Summary
In Bugbee v. Superior Court, 34 Ariz. 38, 267 P. 420 (1928), this Court held that the right of way exemption provided for municipal corporations was not limited only to cities and towns, but was of sufficient breadth to include an irrigation district.
Summary of this case from Uhlmann v.
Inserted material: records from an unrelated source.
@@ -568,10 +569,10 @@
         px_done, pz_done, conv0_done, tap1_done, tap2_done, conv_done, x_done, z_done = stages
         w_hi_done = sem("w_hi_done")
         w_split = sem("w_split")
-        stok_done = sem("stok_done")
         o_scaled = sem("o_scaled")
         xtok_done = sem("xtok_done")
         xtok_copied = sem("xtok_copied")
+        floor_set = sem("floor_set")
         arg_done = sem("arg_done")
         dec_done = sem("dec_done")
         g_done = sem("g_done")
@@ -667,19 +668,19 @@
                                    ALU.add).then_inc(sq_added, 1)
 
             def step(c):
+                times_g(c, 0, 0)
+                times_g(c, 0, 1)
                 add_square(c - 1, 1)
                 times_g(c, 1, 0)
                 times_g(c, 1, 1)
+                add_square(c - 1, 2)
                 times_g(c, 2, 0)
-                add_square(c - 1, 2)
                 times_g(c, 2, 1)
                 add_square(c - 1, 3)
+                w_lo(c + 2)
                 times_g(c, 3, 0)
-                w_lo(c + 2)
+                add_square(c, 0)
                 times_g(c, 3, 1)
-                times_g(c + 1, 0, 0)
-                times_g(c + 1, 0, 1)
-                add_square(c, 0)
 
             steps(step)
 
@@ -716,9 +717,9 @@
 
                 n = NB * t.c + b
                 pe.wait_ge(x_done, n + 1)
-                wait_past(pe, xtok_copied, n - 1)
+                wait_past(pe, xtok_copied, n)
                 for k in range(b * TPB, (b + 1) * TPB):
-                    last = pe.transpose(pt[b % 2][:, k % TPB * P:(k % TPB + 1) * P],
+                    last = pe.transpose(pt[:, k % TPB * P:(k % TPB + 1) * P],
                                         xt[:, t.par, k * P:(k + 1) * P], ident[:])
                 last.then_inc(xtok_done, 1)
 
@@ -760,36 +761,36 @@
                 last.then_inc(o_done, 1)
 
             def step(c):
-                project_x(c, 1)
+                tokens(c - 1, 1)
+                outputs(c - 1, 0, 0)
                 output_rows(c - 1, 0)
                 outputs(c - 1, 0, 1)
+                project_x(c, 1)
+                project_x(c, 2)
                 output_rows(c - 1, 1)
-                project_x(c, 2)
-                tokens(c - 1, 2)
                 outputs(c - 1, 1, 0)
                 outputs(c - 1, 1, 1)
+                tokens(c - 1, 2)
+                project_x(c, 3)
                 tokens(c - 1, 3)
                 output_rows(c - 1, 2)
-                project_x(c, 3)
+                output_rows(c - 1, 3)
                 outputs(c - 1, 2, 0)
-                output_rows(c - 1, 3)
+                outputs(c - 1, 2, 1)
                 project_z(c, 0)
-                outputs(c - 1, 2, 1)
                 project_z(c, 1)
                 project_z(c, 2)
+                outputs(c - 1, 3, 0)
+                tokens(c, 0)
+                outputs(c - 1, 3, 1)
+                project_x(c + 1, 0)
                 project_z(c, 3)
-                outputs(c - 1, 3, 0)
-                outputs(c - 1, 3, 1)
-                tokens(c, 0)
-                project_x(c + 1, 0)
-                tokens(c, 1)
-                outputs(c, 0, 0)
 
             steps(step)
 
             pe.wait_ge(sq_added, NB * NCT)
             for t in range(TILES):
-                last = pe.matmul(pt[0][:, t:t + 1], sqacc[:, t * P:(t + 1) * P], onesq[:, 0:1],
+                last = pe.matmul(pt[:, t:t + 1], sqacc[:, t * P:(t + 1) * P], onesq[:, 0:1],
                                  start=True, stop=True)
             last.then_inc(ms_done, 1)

WrenOpinion
Civil No. 2727.
Filed May 14, 1928.
EMINENT DOMAIN — ORDER LETTING IRRIGATION DISTRICT INTO POSSESSION OF PROPERTY FOR RIGHT OF WAY BEFORE PAYMENT OF COMPENSATION HELD VALID, DISTRICT BEING "MUNICIPAL" CORPORATION (CIV. CODE 1913, PAR. 3080; LAWS 1921, CHAP. 149; CONST., ART. 2, § 17). — Order letting irrigation district, organized under Laws of 1921, chapter 149, and amendments, into immediate possession and use of property sought to be condemned for right of way, before paying compensation, held authorized under Civil Code of 1913, paragraph 3080, and Constitution, article 2, section 17, providing "no right of way shall be appropriated to the use of any corporation other than municipal, until full compensation therefor be first made in money, or ascertained and paid into court for the owner," since the irrigation district constituted a municipal corporation within meaning of the constitutional provision; "municipal" having extended meaning which comprehends state, counties, and school districts as well as cities and towns.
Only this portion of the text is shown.